Health Plan Participation in the Medicare Advantage Market
Authors: Emily Adrion, Brad Herring
The payment and regulatory policies facing Medicare managed care plans have changed considerably over time, but rather than being evidence-based, these policy changes have often been politically motivated. Modifications to payment policies facing Medicare managed care plans, such as those in the 2010 Affordable Care Act (ACA), have generated fears of health insurance market instability. Many often predict that plans, when faced with lower payment rates, will pull out of the market causing disruptions in coverage and leaving Medicare beneficiaries without access to private plans. The purpose of this paper is to examine the empirical relationship between Medicare Advantage (MA) plan participation and MA payment rates, as well as the relationship between MA plan participation and other market characteristics.
Using Centers for Medicare and Medicaid Services (CMS) MA Contract, Enrollment, and Rate Calculation data files for years 2008 and 2011, along with other secondary data, we examine county-level MA plan participation using three approaches: cross-sectional logistic regressions for plan participation at a point in time; first-difference multinomial logit regressions for plan entry and exit; and first-difference OLS regressions for changes in county MA penetration. County benchmark payment rates and other market characteristics are key explanatory variables, along with interactions between the benchmark rate and plan profit status and plan type.
Our findings indicate that a 10.1 percentage point (or two standard deviation) reduction in the relative benchmark rate (defined as the ratio of the county benchmark rate to average per-capita costs under fee-for-service Medicare in a county) between 2008 and 2011 was associated with a 2 percentage point lower predicted probability of plan entry (i.e., 66% vs. 68%) and a 2 percentage point higher predicted probability of plan exit (i.e., 66% vs. 64%) compared to the predicted probability of entry and exit at the mean change in the relative benchmark rate of -2.5 percentage points. We also find that the relationship between the benchmark rate and plan participation is stronger among for-profit plans as compared to nonprofit plans and that plan participation is higher in areas with less-concentrated hospital markets and by plans already participating in non-MA markets in an area.

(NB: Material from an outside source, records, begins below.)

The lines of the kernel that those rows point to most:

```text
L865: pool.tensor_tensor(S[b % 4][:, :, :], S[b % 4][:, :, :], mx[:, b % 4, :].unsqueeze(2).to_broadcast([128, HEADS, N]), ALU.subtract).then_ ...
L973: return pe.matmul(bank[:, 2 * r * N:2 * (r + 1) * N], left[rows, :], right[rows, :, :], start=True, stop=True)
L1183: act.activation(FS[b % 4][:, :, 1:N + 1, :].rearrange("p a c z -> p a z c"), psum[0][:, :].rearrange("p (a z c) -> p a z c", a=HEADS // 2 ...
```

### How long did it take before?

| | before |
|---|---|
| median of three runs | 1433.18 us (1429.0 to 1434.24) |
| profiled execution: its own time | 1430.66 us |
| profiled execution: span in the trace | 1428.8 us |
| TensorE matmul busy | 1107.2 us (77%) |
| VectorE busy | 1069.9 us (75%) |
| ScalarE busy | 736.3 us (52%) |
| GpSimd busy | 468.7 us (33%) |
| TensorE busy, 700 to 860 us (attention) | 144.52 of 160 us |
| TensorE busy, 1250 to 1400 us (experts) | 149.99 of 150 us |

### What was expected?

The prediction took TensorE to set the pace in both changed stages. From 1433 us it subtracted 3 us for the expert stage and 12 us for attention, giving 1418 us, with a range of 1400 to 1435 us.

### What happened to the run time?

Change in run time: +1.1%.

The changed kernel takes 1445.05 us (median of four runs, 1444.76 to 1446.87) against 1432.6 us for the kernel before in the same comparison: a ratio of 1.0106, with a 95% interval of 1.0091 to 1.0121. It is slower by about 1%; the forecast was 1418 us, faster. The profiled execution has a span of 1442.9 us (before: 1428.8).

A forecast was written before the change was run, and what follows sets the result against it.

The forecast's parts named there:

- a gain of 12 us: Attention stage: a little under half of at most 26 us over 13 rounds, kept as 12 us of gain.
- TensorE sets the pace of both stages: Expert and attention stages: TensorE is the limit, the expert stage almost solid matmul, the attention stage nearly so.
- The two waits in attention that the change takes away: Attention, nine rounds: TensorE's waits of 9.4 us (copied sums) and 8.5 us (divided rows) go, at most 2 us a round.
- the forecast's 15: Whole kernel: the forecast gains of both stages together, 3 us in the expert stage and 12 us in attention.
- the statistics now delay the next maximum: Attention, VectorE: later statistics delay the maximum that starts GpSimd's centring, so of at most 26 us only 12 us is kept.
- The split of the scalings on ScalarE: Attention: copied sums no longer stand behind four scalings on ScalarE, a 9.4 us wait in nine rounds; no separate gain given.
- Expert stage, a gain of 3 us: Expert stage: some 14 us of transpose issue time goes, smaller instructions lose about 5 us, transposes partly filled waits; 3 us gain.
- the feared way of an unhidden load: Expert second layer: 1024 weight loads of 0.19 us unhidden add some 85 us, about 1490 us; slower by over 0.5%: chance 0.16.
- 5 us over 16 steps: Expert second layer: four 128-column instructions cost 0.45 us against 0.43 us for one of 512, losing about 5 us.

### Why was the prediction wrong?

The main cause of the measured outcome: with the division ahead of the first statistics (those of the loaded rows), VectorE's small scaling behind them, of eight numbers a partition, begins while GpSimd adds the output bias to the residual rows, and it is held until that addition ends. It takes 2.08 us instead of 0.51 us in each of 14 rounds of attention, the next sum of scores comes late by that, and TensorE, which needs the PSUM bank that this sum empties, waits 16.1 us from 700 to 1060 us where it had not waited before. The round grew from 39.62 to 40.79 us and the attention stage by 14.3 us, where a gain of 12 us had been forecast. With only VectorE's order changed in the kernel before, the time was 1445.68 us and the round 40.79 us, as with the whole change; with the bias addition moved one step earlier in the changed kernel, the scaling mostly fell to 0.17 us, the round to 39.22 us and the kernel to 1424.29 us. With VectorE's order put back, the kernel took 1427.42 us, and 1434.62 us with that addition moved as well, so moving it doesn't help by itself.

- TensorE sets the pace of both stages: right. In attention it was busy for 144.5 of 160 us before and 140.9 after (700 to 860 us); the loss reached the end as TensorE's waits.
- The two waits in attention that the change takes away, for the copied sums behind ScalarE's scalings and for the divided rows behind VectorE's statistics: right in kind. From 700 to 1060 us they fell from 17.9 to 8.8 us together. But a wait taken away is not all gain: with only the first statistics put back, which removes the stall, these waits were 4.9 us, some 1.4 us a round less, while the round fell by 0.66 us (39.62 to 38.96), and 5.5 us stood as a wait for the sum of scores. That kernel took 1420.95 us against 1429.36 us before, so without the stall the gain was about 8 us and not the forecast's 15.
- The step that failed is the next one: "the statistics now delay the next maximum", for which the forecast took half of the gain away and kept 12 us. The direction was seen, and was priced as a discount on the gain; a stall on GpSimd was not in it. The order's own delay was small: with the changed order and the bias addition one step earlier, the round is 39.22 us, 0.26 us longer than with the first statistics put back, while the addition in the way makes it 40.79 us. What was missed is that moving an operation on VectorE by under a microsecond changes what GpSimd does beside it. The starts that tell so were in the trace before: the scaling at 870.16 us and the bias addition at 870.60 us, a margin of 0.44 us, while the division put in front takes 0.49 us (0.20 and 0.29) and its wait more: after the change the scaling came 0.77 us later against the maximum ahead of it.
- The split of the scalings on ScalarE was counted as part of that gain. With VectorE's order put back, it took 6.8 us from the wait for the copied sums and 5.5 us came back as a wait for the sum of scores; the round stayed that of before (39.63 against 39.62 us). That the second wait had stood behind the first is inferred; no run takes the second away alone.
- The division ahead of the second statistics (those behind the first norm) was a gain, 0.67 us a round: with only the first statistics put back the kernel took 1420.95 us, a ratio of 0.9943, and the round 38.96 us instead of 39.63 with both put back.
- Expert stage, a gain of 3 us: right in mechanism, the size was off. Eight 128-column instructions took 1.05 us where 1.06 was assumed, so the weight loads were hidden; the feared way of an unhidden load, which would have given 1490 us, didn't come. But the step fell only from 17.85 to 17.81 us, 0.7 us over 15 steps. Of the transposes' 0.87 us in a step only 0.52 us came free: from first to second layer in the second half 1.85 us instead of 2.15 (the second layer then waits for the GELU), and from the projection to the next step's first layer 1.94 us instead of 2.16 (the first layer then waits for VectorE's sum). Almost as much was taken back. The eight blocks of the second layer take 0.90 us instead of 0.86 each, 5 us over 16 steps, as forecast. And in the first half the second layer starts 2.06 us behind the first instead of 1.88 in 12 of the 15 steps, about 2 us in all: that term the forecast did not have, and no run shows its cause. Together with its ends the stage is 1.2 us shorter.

Our results uniformly suggest that there was a positive and statistically significant association between the relative benchmark rate and plan participation over the study period; these findings hold both across counties at a point in time and within counties over time. However, predicted probability calculations for market entry and exit from 2008 to 2011 show that changes in the relative benchmark rate were associated with relatively modest changes in plan participation.
MedPAC has consistently recommended that MA benchmarks be lowered to be on equal footing with fee-for-service Medicare. However, insurance industry representatives have countered that MA plans would not survive that level of payment cuts and would be forced to exit the market. We conclude that the magnitude of the relationship between benchmark rates and plan participation is not as strong as perhaps conventionally believed.